Friday, August 05, 2005

The Database Patch Runner - Rollbacks

In response to my earlier post here, Andrew Beacock asked a couple of seemingly small questions.

First of all, he asked for more detail. I'm going to address that in a later post.

The second question, I didn't really expect. He basically asked “How do you rollback a patch?”

I'm assuming that he's asked this question in relation to the point I made that went along these lines: Since the patch runner stops running patches whenever one of the fails, then recovery is simply a case of rolling back the changes that the patch had already made and then restarting the patch runner. If the runner ensures it doesn't attempt to re-run any successful patches, but does re-run the failed one then it effectively picks up from where it left off and goes on its merry little way.

The point I was trying to make was that since the patch runner stops, then you don't get into the situation where you're attempting to fix a problem that occurred half way through the upgrade by getting to the end that then picking up the mess it left in its wake. Instead you know where the upgrade failed, the patch log states it clearly; you know what the patch was trying to do, since you have a functional grouping of changes in the patch, and this gives you context for the failed change; you know that you only have to worry about the failure that is reported, not the hidden data problems that the rest of the upgrade generated because the first patch didn't do its job properly.

So how do you rollback the changes in order to get the patch up and running again?

To be honest, there's nothing I can think of other than getting your hands dirty; rolling up your sleeves and getting into the database. Picking apart what happened, piecing together the story and trying to gaffer tape up the problems.

However, you can make that job easier:

The big thing is... Think about transactions in your patch

Every DDL statement issues an implicit COMMIT, so don't pepper your patch with DDL, leaving data in a transient state committed in the database. Think about the order in which you do things in order to reduce the chances that a failure at any given point leaves data in an invalid state.

Ensure that your 'add to schema' DDL comes first. That way, if you're moving two columns between tables, and the second column's create fails, you don't get stuck in a situation where you need to reverse the first change or apply the second one manually.

Ensure that your 'remove from schema' DDL comes last. For the same reason as above. It's much easier to deal with if you know that your data migrations have completed and it's just a case of removing those columns manually and marking the patch as complete.

If you can get away with it, don't issue commits in your patch's data migration until it's completed. Admitted, if you're moving millions of rows of data around, this may not be possible. But think about it... do you really need to issue that commit every 10,000 records, or can you get away with running the whole lot through first? That way, when you get a failure, the patch runner can ROLLBACK and you know what state the data is in... the state it was before the patch started.
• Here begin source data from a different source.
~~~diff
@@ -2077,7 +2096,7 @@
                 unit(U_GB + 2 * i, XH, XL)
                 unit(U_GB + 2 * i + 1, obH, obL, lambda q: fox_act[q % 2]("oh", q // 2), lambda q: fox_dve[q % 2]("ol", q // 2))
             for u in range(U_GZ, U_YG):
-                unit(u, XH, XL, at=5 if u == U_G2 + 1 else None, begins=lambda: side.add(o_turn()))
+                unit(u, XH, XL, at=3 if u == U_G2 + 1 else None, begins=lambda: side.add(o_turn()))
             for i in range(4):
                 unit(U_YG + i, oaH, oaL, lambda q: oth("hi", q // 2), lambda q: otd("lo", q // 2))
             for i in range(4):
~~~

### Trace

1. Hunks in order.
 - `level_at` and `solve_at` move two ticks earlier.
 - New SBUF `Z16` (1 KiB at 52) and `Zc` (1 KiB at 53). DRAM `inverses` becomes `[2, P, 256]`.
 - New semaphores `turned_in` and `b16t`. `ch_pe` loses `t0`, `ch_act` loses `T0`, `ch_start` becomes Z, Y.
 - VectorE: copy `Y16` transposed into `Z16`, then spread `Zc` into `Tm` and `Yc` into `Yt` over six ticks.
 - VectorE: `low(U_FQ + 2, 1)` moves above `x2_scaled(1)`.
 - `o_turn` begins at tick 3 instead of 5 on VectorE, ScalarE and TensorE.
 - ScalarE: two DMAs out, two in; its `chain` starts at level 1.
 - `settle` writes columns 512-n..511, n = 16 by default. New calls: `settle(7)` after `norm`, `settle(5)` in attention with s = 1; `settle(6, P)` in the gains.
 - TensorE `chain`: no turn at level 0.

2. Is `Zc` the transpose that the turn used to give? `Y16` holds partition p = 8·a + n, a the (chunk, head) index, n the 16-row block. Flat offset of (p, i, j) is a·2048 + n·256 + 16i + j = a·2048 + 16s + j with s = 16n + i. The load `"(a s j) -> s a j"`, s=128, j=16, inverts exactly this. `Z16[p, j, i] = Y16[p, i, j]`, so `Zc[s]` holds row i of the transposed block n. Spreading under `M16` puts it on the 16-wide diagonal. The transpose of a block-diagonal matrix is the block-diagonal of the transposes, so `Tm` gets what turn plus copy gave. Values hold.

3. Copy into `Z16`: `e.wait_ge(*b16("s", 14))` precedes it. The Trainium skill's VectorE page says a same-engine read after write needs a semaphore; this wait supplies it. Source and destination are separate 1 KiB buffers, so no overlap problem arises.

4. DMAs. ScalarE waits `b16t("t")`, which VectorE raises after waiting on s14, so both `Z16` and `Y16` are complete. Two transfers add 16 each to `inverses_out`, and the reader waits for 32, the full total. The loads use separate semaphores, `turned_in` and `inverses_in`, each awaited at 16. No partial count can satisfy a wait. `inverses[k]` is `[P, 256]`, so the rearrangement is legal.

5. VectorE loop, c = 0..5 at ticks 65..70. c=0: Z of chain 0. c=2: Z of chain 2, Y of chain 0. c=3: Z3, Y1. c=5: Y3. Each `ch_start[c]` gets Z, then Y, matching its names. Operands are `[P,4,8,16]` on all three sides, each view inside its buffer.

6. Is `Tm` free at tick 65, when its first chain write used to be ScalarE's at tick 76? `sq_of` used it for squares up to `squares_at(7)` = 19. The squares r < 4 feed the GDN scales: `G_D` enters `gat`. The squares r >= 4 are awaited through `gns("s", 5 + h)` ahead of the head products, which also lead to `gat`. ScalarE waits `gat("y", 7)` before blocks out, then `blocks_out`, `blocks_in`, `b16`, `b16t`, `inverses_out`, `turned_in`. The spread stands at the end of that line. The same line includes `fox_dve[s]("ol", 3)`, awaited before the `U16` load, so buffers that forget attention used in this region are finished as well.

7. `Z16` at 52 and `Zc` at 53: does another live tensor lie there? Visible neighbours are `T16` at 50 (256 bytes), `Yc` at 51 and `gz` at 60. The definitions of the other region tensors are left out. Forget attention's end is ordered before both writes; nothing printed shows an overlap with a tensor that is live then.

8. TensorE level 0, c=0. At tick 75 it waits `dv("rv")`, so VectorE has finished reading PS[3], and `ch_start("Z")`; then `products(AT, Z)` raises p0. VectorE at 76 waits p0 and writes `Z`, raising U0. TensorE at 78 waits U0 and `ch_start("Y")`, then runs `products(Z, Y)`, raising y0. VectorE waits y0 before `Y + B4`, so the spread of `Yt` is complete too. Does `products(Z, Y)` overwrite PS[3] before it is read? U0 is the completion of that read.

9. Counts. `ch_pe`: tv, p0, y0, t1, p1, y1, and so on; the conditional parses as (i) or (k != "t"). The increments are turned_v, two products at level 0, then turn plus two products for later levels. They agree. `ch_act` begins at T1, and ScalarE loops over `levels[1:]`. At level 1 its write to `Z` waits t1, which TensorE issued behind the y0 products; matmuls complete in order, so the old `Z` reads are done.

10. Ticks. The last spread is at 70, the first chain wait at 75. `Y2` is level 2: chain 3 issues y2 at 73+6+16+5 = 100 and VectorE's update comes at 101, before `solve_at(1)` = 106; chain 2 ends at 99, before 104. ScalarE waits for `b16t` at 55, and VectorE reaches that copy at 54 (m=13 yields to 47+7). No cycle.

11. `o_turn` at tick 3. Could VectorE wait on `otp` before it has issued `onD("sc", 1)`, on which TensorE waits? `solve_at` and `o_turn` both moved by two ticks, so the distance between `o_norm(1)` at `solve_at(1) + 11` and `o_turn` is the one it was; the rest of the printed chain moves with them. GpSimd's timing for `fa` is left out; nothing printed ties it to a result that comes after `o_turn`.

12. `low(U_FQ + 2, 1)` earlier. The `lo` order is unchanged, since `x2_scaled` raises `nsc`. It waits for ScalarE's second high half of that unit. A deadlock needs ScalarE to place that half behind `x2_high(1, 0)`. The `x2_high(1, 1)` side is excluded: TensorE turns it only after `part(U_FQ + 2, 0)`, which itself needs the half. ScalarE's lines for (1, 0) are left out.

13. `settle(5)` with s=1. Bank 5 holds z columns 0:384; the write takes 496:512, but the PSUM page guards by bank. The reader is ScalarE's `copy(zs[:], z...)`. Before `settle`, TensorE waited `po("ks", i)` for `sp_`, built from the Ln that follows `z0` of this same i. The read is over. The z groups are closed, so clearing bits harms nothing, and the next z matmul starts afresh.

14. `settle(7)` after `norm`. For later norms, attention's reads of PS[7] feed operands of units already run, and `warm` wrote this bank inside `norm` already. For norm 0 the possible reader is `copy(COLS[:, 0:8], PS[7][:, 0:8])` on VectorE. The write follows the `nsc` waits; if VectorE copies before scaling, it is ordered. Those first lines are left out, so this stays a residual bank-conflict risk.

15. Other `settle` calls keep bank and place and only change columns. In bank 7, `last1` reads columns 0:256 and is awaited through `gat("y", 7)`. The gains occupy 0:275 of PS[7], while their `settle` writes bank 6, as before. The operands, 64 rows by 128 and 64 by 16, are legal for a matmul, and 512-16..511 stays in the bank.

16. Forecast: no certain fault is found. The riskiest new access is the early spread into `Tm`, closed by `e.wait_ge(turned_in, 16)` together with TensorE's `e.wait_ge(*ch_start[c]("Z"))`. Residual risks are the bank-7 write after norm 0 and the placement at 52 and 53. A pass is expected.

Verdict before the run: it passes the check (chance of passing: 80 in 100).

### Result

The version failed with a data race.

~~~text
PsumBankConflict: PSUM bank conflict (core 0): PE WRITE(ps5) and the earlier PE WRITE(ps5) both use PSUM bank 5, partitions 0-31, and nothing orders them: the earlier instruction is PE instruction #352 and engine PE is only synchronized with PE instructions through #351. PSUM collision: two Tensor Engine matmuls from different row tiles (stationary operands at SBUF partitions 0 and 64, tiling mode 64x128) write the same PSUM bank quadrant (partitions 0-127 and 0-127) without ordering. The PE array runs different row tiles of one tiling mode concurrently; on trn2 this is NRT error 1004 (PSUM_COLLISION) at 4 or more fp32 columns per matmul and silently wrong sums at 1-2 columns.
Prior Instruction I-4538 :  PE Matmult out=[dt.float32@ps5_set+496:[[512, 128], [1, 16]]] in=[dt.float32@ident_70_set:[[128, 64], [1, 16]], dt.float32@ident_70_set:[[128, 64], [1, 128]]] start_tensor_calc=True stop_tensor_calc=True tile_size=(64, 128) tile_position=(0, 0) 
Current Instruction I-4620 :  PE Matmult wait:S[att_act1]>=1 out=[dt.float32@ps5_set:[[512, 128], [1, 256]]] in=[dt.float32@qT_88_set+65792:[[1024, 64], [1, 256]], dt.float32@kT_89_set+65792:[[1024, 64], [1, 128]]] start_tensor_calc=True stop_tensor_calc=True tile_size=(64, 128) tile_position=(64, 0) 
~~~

If you can't get away without committing regularly, or the patch simply takes to long to risk having to repeat it, think about how you can make the migration restartable. That is, store a watermark, make your patch keep track of where it was so that it can restart after a failure. Make sure that the patch can handle being restarted without it trying to re-do work it has already done. If it really is that risky, why not check that you have enough space in your rollback segments before you generate GBytes of data?

Ideally you want to make sure that your patch doesn't fail, but with a bit of thought before you write the patch, you can make your life easier when it does.

Technorati Tags: , , , , , , , ,

5 comments:

Anonymous said...

If you're database is running in ARCHIVELOG mode and you have exclusive access to the database during a patch run (which is good advice) perhaps you can use FLASHBACK DATABASE to rollback the entire database to a previous point in time.

This is 10g feature which I haen't used myself yet but it should be possible. See http://download-west.oracle.com/docs/cd/B14117_01/server.101/b10734/rcmflash.htm#1020720 for more info.

Rob Baillie said...

Looks very interesting, cheers for the tip off!

As people who read this blog might have guessed, I'm much more of a developer than a DBA, so I tend to lean towards development solutions rather than DBA ones.

Once of the situations I like at our place is that the database upgrades are now so solid that the DBA team very very rarely gets involved. We normally have a member of the support team performing the upgrade with a DBA and developer on standby on the off chance that something goes wrong. It very rarely does.

Our DBAs like it!

Anonymous said...

I'm not really sure what our DBA's would think if we no longer need them during upgrades. I'm already taking (automating) so much work away from them ;-)

Anonymous said...

What if you record each step within your PL/SQL program and condition each step (Each step being a DDL activity)?

Your patch runner then not only examines for the version, but the last successfully implemented step within the versioned patch. Another possibility is to break out each DDL statement as a patch...this could get cumbersome as well!

Rob Baillie said...

Yep Shannon, you're on the money.

It can get cumbersome whichever way round you do it. At the moment we're still keeping our patches small and haven't added another layer of recording into the patch runner, though we're now at the point where we have more than a couple of hundred patch files sitting in our release. It's no big deal really I suppose, but we are considering producing a new greenfield build at a version before which we would not move. It's going to be a bit of a task, but it will speed our development builds up a little.

Whatever you do, whichever option you take, there are pros and cons. You've just got to make sure you understand what they are first, and then react to them when they change.